Having awaken many a morning with the same view on State Street, I think I had probably given up hope of it ever being part of the Hudson renaissance, at least in my lifetime. There’s always been, bless her, Sheila Ramsay’s lush garden, which remains a true gift to the community. But elsewhere on the block long patches of emptiness and decrepitude seem to have remained the same for almost a decade if not more, with the occasional attractive renovation to keeps one’s spirits up.

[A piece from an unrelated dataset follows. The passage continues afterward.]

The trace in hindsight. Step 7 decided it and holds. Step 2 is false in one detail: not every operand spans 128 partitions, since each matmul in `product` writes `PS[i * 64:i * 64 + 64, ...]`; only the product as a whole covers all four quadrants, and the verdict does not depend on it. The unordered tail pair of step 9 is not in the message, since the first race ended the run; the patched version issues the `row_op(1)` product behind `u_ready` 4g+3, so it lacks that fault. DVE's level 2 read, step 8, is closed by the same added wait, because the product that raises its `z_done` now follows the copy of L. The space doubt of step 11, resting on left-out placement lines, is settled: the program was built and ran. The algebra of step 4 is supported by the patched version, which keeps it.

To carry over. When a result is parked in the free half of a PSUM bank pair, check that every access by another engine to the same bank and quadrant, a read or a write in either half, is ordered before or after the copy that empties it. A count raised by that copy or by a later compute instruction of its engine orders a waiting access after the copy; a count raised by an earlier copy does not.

Recently though I’ve been seeing very nice changes: At 323 Warren a contractor named Kamal Elmasri who lives in a historic house on Rossman Avenue, has fixed up one of those decent looking houses Carole Osterink might label Hudson vernacular. Elmasri has chosen an olive green exterior and done a great job restoring the inside, with hardwood floors and beams. He says he is very anti plastic and I believe him.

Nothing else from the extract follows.